Why have the shares seen such A fall?

The stock price of Apollo hospitals fell by 8% on Monday and made a low of Rs.5733.00, the closing price settled at -4.60% at Rs.5968. This fall was mainly driven by the street’s concern for the valuations assigned to Apollo 24/7. 

The company will raise ₹2,475 crore through private equity firm Advent International for its unit Apollo HealthCo. This unit manages Apollo’s Apollo 24/7 vertical. Furthermore, there are plans to merge Keimed, a promoter-owned wholesale pharma distribution business, with Apollo HealthCo over the next 2-3 years.

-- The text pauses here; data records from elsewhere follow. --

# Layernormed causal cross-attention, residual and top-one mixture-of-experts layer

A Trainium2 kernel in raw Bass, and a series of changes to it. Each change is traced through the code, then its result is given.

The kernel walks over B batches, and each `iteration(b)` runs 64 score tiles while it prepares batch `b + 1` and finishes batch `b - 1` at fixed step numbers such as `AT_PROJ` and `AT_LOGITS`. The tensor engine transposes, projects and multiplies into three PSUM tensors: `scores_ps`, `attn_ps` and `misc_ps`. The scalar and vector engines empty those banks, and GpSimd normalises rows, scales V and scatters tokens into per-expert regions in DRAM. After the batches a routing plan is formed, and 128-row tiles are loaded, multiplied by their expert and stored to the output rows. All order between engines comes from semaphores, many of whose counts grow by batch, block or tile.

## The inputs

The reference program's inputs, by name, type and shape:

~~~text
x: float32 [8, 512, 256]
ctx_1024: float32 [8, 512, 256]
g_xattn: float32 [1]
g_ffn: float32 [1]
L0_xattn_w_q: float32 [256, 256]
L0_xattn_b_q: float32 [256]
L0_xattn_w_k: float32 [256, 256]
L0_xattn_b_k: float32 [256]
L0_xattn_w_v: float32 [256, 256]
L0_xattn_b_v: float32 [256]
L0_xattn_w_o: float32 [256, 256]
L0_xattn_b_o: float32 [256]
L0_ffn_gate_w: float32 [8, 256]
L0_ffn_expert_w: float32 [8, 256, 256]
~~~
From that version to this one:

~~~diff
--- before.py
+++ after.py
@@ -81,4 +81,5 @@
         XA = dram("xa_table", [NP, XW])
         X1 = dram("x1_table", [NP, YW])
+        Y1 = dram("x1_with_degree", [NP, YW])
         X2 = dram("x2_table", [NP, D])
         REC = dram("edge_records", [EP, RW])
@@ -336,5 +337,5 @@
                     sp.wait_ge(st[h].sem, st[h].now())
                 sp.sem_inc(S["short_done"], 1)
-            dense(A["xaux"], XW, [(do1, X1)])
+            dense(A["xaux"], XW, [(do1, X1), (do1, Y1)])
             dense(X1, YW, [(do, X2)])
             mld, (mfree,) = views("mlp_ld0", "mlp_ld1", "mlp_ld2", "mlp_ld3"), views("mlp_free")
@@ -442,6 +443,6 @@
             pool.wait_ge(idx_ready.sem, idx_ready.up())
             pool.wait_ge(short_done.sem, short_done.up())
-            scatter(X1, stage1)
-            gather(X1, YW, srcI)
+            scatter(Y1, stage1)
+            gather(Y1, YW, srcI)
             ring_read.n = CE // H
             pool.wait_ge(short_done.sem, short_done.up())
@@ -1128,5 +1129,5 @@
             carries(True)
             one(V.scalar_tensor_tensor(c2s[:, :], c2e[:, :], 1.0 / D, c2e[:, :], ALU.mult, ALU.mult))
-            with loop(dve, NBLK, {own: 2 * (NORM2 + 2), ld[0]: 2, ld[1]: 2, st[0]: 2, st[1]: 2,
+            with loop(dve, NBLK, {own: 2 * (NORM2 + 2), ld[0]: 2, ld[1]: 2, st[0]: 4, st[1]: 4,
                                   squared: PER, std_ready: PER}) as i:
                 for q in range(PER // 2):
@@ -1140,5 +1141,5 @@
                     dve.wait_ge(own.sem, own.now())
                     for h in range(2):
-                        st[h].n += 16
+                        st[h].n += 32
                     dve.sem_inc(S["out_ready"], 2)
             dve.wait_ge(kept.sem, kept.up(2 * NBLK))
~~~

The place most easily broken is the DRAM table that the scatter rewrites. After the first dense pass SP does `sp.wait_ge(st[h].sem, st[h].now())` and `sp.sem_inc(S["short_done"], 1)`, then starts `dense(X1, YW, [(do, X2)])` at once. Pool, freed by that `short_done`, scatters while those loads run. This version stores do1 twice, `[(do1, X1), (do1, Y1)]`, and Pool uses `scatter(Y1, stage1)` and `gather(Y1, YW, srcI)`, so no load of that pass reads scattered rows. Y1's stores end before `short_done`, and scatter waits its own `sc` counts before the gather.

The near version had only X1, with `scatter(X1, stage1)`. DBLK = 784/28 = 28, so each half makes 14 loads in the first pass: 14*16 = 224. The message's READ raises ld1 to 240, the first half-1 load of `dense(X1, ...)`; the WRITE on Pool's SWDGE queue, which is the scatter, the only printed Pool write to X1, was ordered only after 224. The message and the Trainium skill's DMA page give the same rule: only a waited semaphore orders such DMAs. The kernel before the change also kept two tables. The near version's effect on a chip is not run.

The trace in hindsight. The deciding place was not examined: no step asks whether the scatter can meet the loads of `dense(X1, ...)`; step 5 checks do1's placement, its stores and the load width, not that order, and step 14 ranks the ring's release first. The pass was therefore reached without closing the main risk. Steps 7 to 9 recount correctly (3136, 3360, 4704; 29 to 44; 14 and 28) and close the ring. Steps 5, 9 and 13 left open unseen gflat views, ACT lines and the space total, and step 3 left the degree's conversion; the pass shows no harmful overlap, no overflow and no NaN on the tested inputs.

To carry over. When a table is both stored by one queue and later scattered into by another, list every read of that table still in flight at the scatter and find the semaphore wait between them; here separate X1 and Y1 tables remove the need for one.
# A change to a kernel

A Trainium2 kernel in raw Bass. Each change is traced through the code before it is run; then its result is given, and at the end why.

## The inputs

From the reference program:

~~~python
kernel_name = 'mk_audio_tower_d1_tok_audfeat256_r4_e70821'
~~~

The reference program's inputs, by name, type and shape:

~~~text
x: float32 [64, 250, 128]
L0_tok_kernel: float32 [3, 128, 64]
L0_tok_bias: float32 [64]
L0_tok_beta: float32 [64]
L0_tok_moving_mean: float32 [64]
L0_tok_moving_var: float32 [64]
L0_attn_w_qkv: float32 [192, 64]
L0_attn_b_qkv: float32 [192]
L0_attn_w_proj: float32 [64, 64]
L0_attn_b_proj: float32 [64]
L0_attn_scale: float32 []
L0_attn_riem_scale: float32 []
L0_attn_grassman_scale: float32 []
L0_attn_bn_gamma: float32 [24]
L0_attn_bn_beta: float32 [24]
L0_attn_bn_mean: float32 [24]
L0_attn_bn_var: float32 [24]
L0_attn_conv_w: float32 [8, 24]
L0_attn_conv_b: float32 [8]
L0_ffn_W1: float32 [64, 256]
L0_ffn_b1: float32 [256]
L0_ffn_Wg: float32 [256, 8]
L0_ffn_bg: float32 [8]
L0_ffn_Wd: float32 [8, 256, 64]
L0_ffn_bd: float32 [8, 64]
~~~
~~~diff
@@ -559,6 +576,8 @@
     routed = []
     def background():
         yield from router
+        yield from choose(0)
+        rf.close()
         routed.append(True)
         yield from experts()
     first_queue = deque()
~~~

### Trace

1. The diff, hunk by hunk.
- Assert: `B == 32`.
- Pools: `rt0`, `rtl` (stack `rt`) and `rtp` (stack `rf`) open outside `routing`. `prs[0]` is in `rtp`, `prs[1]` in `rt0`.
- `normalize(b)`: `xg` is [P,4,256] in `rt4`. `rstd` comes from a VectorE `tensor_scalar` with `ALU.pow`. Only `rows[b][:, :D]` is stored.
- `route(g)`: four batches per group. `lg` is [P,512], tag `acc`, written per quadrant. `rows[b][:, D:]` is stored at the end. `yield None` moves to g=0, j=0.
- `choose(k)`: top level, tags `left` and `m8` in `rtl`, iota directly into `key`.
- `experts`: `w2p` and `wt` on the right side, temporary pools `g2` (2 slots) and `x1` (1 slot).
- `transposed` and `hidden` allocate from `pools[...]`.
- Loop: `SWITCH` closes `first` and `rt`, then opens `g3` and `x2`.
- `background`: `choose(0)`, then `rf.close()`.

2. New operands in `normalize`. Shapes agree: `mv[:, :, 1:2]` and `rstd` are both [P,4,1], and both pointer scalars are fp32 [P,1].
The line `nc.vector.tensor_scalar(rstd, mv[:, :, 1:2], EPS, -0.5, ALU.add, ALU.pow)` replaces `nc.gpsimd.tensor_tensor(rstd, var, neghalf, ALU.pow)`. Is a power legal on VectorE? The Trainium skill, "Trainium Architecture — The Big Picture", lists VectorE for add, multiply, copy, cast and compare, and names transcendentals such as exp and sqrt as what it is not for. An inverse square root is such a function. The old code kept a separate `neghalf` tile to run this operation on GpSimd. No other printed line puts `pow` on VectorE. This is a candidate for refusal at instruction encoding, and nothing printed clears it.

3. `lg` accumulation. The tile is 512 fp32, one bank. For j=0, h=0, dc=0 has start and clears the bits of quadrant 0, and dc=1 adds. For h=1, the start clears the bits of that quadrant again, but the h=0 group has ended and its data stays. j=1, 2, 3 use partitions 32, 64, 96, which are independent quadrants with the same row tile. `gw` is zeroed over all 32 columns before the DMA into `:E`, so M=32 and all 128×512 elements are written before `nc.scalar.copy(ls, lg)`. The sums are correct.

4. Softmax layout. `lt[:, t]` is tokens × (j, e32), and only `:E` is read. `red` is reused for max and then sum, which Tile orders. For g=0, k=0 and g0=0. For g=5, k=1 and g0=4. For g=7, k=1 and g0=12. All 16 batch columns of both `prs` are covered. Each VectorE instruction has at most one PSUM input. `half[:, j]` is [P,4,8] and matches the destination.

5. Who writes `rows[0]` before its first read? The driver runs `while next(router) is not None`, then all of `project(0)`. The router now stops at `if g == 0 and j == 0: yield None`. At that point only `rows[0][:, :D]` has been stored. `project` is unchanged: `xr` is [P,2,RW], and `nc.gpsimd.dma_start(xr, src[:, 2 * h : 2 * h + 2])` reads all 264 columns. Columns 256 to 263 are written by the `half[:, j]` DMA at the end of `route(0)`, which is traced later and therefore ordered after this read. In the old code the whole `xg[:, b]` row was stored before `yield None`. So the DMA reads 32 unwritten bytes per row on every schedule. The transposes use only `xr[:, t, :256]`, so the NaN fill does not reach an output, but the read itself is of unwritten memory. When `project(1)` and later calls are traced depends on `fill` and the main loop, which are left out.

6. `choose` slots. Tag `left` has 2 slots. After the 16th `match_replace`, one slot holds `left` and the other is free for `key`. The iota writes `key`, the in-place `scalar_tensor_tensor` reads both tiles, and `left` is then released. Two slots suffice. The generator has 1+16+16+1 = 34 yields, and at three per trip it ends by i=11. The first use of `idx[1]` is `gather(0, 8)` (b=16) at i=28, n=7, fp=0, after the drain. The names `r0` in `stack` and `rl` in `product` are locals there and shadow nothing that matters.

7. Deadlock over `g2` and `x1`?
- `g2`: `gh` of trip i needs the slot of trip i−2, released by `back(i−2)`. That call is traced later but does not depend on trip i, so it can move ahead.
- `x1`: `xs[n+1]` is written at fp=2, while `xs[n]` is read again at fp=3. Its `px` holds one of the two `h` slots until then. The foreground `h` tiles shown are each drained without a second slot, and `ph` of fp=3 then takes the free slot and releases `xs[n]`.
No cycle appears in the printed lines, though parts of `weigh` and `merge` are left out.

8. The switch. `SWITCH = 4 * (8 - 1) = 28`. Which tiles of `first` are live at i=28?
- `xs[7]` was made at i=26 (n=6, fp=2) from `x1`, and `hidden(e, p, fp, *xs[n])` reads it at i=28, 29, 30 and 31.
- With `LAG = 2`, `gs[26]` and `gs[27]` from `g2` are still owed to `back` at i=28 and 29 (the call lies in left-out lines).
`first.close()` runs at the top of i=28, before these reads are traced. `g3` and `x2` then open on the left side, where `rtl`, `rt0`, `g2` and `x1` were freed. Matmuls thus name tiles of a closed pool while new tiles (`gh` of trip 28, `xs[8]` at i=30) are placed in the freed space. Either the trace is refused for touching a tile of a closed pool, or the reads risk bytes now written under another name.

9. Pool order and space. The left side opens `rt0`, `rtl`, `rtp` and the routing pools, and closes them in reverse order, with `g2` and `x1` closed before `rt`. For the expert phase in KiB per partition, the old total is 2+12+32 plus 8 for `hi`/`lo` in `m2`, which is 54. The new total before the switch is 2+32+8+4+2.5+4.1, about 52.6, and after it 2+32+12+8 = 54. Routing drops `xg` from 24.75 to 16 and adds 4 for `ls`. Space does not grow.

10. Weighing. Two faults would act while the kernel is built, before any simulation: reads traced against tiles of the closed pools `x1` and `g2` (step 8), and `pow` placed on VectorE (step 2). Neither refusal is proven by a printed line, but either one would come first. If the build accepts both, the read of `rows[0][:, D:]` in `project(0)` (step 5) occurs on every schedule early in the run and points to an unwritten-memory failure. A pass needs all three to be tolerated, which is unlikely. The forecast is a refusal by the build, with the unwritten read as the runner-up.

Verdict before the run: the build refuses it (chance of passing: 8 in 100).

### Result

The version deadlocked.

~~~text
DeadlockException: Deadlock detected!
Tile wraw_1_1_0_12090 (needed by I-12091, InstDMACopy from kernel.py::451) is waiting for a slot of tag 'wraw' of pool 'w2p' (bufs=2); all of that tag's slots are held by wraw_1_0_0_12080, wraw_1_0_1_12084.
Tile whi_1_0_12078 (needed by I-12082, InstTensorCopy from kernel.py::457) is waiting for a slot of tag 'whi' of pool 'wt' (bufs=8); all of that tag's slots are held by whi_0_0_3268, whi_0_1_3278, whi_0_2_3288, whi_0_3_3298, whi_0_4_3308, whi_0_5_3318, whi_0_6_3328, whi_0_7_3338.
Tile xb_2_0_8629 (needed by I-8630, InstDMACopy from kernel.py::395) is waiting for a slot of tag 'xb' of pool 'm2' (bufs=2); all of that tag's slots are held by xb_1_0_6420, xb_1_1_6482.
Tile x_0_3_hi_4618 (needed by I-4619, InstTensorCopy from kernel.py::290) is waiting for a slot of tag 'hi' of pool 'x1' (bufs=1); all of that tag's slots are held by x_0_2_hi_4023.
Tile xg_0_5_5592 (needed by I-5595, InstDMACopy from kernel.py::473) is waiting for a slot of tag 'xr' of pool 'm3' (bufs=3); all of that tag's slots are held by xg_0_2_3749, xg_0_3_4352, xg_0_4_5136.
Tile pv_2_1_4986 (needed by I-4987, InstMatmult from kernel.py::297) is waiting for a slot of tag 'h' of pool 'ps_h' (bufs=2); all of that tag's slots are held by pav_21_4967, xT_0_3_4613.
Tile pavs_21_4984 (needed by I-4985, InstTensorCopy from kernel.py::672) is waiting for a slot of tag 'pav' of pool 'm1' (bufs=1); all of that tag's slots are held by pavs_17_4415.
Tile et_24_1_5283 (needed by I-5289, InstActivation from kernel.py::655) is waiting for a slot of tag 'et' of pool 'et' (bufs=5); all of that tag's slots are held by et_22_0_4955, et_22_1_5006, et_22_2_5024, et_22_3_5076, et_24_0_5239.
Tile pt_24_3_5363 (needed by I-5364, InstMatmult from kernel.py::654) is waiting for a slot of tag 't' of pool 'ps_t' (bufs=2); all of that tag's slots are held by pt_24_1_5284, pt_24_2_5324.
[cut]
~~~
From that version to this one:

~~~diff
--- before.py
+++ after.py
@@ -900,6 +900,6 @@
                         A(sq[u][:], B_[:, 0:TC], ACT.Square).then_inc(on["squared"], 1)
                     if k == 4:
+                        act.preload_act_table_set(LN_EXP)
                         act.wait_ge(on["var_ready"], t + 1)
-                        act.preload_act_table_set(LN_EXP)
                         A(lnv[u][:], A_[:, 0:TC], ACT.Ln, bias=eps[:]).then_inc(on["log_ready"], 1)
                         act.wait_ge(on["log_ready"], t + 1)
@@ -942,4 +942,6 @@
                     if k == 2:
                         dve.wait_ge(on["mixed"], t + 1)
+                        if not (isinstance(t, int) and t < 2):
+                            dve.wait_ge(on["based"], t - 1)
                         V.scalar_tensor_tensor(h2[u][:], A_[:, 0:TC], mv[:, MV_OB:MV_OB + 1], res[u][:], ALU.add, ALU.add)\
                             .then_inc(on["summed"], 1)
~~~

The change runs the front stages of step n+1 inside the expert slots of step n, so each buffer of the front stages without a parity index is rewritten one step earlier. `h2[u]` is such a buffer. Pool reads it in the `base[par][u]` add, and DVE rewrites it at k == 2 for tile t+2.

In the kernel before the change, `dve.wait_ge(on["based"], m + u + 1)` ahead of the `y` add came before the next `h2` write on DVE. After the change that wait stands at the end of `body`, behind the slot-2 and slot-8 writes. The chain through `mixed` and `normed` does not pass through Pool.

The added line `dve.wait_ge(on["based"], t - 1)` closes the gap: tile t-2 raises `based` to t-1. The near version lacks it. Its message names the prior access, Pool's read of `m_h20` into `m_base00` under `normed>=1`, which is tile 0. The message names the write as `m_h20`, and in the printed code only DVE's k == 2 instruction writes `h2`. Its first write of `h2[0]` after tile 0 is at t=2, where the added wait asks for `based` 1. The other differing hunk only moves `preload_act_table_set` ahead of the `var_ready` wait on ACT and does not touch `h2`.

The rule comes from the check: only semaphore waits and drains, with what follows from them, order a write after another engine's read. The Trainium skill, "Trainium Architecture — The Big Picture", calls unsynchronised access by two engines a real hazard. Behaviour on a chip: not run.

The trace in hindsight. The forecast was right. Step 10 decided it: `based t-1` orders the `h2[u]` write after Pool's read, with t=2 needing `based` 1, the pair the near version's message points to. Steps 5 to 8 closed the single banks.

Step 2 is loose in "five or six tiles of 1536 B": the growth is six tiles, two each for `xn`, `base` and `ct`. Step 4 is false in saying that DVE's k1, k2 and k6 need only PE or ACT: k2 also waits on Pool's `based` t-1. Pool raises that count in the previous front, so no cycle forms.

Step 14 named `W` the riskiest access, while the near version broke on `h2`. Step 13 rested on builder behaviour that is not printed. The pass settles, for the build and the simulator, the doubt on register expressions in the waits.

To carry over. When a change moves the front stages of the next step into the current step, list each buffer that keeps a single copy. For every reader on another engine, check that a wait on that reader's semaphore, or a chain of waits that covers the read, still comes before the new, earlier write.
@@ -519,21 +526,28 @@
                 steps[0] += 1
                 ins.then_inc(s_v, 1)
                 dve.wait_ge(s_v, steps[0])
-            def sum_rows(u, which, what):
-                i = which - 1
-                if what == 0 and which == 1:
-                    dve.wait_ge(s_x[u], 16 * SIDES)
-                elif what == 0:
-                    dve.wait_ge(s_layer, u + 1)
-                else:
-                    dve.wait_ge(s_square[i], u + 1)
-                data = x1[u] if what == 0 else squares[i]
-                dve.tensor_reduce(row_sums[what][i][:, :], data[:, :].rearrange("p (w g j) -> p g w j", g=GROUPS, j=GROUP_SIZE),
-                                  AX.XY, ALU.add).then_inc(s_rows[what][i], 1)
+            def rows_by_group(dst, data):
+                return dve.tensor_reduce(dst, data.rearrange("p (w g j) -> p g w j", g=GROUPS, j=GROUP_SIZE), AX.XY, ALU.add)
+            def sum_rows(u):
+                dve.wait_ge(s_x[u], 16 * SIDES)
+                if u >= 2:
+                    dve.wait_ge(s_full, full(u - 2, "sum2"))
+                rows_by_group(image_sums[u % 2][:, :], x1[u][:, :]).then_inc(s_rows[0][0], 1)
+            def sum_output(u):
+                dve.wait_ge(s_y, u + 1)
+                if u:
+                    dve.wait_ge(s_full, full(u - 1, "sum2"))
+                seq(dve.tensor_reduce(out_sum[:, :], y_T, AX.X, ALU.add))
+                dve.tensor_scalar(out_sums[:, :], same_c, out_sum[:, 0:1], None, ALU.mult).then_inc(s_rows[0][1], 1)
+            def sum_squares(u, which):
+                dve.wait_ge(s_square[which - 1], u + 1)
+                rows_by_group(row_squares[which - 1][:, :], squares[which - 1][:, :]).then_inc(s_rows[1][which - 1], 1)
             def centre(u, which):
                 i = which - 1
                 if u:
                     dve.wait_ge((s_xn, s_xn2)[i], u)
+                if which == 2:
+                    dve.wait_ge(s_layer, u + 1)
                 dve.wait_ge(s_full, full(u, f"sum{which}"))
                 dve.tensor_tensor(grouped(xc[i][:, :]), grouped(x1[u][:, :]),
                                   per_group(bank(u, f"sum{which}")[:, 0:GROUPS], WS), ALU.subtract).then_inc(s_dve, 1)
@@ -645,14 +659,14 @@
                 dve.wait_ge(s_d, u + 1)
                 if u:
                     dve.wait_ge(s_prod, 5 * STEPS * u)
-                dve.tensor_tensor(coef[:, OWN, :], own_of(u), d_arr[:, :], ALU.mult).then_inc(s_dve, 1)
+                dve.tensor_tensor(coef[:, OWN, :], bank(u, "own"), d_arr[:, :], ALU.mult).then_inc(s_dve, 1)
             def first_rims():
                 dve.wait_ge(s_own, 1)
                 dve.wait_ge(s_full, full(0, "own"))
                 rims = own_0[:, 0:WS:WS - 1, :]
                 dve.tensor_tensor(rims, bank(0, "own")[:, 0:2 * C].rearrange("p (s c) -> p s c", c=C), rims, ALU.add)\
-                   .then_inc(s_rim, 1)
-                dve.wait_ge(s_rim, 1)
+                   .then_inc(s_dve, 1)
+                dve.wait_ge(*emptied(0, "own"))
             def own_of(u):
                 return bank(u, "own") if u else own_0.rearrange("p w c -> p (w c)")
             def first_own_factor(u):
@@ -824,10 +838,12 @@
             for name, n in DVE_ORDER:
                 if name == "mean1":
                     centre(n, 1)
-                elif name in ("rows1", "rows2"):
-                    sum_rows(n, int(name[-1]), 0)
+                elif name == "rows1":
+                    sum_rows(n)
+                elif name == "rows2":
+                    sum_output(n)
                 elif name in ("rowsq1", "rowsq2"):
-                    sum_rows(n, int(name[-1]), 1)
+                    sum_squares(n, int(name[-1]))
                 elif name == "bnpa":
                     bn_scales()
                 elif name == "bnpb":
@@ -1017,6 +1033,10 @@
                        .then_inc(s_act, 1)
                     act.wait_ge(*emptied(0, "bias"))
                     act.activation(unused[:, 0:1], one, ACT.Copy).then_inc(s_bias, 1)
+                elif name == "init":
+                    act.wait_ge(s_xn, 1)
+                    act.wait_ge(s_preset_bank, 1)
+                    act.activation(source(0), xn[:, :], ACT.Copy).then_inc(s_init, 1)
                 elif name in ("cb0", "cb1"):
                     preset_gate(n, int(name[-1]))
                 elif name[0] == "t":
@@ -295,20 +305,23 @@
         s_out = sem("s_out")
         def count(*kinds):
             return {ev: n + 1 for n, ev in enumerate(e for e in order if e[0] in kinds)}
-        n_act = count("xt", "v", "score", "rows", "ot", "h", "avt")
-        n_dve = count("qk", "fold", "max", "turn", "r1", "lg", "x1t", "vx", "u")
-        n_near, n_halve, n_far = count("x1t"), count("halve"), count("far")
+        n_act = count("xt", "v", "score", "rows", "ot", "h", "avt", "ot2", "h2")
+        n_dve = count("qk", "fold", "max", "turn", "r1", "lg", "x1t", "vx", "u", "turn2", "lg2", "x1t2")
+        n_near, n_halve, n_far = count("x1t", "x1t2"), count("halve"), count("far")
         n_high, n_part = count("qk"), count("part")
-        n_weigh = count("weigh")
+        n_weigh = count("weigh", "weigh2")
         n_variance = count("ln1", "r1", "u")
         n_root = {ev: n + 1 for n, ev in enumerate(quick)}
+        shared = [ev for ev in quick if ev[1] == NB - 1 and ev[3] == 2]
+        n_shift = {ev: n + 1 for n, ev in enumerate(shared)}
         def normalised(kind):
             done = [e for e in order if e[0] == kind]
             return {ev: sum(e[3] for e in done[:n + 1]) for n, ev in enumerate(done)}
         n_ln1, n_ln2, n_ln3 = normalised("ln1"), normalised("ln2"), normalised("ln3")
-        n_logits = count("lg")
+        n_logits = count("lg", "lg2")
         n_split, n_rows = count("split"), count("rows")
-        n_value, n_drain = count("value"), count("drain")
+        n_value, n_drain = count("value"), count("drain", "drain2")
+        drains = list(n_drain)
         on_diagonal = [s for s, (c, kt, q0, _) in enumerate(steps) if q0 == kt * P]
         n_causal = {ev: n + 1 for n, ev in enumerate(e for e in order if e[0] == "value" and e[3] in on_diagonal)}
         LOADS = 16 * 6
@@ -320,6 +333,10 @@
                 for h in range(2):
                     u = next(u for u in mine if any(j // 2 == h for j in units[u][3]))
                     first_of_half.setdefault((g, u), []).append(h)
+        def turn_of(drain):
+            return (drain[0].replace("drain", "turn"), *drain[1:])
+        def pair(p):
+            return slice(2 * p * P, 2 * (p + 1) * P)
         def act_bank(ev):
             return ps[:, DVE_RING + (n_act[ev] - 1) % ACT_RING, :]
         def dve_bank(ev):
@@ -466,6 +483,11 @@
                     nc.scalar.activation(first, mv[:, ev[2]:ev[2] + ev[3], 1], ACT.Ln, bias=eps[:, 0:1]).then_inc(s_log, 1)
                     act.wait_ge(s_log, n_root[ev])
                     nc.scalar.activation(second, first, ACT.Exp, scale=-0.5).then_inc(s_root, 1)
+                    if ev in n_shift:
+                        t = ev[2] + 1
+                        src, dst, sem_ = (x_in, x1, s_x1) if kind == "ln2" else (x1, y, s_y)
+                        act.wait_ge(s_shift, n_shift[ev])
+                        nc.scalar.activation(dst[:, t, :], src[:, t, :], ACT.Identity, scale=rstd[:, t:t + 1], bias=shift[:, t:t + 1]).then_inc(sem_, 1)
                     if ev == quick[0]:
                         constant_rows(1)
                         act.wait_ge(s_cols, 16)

Advent International’s investment will grant a 12.1% stake in the merged entity, valuing the combined entity at Rs.22,481 crore. Apollo 24/7 is valued at Rs.14,478 crore, while the other entity Keimed is valued at Rs.8,003 crore. These lower-than-expected surprised valuations of Apollo 24/7. have raised concerns for investors. The stock fell as much as 8.2 % to its intra-day low of Rs.5,733. It is now 16.5 %away from its 52-week high of Rs.6,871.30, hit on February 22, 2024.

Analysts on This Deal

The analysts also have raised the same concerns as the investors regarding the valuations of Apollo 24/7, The analysts have noted that the $1.7 Billion valuation for Apollo 24/7 has been much lower than expected and this had been called a negative surprise for them. Concerns are raised that the valuations for Keimed have been aggressively doubled for this deal.

Conclusion: The merged entity is estimated to have Rs.25,000 crore in revenue and 7%-8% margins by 2027, Though the investors have raised concerns about the lower-than-estimated valuation of Apollo 24/7 the merged entity also possesses several benefits when it comes to business, This will support future expansions and will enable integrated pharmacy distribution. The merged entity will also have the option to take advantage of Keimed’s store network to push private label sales and unlock synergies. The Company would require a strong executive who can make the required things happen under this complex merged structure.

Disclaimer: This blog has been written exclusively for educational purposes. The securities mentioned are only examples and not recommendations. It is based on several secondary sources on the internet and is subject to changes. Please consult an expert before making related decisions.